Marian Seldes took off her diamond earrings and announced the start of the 46th annual Obie Awards, held Monday, May 21, at Webster Hall. Seldes hosted the awards with Brian Murray, her costar from Edward Albee’s The Play About the Baby. Musician Rinde Eckert had just kicked off the evening, with a riveting recital that was part pennywhistle, part didgeridoo, part opera, and part Gregorian chant.
Honorees came from across the Off-Broadway spectrum. Actor Stephanie Berry, an Obie winner for her performance in The Shaneequa Chronicles, admitted she didn’t know if her borrowed slinky outfit was a dress or a slip and thanked her daughter “for nights of neglect and sticking her in corners.” British actress Janie Dee was rewarded for her charming robotic performance in Comic Potential. Since Dee was back in England performing, her agent accepted the award for her, but admitted he’d lost her acceptance speech “somewhere between Pizzeria Uno and Webster Hall.” Linda Kline assured us that her late husband, Ed Kleban—awarded a posthumous Obie for the music and lyrics for A Class Act—hadn’t been tipped off in advance about his award.

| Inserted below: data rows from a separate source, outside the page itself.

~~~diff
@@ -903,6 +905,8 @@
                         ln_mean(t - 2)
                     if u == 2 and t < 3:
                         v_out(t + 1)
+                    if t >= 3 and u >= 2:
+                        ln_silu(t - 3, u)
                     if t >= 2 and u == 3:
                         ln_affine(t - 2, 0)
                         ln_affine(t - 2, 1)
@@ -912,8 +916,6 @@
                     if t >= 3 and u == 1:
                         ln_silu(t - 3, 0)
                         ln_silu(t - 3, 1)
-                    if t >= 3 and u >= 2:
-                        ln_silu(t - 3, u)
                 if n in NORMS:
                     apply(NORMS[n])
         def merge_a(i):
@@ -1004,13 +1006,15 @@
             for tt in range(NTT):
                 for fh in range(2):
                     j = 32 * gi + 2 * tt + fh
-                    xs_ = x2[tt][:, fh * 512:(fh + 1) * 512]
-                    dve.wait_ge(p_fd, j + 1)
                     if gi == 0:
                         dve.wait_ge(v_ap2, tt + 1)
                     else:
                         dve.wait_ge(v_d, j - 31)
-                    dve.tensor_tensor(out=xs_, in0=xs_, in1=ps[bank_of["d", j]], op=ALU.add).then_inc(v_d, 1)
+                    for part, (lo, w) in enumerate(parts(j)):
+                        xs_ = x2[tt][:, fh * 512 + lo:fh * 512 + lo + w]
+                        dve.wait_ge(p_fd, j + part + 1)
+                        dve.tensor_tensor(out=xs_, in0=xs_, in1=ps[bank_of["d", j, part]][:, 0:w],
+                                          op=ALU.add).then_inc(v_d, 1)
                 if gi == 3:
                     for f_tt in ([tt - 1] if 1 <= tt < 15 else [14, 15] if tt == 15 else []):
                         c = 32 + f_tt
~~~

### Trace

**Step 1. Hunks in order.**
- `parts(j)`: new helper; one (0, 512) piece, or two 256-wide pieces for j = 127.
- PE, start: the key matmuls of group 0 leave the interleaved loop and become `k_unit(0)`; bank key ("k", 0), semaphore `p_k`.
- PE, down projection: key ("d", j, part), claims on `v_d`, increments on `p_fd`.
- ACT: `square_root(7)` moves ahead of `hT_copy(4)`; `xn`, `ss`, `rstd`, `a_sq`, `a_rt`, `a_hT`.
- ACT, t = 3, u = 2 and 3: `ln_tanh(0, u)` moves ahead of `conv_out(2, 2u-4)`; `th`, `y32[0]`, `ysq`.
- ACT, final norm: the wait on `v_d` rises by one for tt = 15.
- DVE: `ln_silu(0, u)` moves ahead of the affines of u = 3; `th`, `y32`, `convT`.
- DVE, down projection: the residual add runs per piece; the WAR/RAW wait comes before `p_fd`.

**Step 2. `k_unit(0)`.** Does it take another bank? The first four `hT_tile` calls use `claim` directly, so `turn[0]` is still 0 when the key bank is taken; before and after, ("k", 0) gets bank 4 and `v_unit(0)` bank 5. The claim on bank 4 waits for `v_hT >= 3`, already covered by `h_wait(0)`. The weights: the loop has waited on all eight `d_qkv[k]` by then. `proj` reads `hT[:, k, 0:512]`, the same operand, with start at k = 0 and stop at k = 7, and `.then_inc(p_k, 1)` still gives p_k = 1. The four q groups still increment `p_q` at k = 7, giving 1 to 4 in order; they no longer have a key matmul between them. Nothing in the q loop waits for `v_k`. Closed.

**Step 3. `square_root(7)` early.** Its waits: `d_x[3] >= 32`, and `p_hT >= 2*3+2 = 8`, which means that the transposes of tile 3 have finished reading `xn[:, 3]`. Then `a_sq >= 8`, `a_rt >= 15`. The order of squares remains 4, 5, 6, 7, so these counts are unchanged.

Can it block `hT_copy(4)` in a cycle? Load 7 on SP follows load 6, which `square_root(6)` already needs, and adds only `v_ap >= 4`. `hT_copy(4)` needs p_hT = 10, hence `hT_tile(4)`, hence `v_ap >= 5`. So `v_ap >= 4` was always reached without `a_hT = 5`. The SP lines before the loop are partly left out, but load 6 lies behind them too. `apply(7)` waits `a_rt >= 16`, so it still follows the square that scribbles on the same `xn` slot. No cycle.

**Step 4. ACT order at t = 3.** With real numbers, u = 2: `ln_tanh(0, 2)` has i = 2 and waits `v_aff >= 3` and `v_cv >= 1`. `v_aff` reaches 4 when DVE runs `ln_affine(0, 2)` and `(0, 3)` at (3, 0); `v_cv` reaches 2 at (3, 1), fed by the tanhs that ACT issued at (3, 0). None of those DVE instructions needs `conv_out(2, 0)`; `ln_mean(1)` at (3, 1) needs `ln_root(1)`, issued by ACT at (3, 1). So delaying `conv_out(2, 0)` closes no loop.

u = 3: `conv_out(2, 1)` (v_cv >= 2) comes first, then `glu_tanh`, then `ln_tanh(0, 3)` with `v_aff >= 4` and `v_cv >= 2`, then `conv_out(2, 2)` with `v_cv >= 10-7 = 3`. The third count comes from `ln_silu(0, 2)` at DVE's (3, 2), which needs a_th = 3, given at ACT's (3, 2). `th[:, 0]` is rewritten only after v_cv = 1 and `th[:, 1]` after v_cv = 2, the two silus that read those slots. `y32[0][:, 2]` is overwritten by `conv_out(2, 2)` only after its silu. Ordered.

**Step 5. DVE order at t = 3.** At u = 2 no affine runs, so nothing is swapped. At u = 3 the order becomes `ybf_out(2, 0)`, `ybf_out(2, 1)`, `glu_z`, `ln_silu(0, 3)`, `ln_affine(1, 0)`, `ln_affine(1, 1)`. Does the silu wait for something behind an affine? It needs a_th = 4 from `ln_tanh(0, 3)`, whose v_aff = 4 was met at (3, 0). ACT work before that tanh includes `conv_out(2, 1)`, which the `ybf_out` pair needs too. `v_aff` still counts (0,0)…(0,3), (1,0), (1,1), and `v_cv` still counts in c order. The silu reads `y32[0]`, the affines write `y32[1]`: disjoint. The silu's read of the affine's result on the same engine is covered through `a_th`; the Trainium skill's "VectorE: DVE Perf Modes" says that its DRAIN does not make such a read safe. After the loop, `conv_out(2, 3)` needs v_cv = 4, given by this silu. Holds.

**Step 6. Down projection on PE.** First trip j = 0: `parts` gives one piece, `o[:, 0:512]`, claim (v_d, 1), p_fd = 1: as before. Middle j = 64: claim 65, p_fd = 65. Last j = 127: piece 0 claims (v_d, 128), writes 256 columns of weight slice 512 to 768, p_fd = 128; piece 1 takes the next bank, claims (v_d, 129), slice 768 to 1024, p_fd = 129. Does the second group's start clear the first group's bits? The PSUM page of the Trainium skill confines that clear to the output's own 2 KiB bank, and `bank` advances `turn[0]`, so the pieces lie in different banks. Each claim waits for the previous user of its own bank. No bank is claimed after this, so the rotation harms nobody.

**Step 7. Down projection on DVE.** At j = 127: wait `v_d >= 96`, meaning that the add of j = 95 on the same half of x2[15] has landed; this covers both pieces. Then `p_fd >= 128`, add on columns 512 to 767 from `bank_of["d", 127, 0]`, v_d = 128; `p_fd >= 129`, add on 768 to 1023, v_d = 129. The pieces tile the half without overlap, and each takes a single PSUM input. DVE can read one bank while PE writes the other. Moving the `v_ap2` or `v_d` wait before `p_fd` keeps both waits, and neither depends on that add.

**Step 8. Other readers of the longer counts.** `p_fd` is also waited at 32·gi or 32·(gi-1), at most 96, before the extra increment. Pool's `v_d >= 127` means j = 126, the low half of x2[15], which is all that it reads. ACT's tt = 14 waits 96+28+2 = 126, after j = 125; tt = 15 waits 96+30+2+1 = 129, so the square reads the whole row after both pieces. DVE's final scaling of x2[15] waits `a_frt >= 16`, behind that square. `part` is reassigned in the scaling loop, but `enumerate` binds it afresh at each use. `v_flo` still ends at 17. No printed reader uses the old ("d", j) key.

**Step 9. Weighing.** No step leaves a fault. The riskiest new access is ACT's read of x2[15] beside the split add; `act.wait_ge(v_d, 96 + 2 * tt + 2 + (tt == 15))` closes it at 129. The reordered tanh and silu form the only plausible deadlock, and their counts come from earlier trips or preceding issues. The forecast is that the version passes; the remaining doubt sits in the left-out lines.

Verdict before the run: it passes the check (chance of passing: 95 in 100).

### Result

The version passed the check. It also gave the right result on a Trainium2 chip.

José Rivera flew in from California to receive an Obie for his play References to Salvador Dalí Make Me Hot, recently presented at the Public. John Ortiz, awarded an Obie for his performance in the play, explained that he’d never wanted to be an actor, and that he’d first discovered Rivera’s work when he went into a bookstore “and chose a bunch of plays based on the color of their binding.”
Dryly summoning the spirit of Quentin Crisp, Bette Bourne received his performance award for Resident Alien, saying, “What a lovely surprise. I don’t get out much.” Justin Bond and Kenny Mellman won an Obie for Kiki and Herb: Jesus Wept. “I once had a Jungian shrink who got upset when I called myself a freak,” confessed Bond. “Then she came to see the show and she never mentioned that again.” P.S. 122 director Mark Russell joined actor Daphne Rubin-Vega in presenting Rinde Eckert with his Obie for And God Created Great Whales. Explained Eckert, “I figured that since I’d done The Divine Comedy in an hour, I could take on Melville.”
The Obie for Sustained Achievement, designed to honor an artist who has upheld “the dignity of the theater,” was presented to host Seldes, who received a standing ovation and quoted the writer Garson Kanin: “Every so often, life rhymes. Tonight,” Seldes said, “my life rhymes.”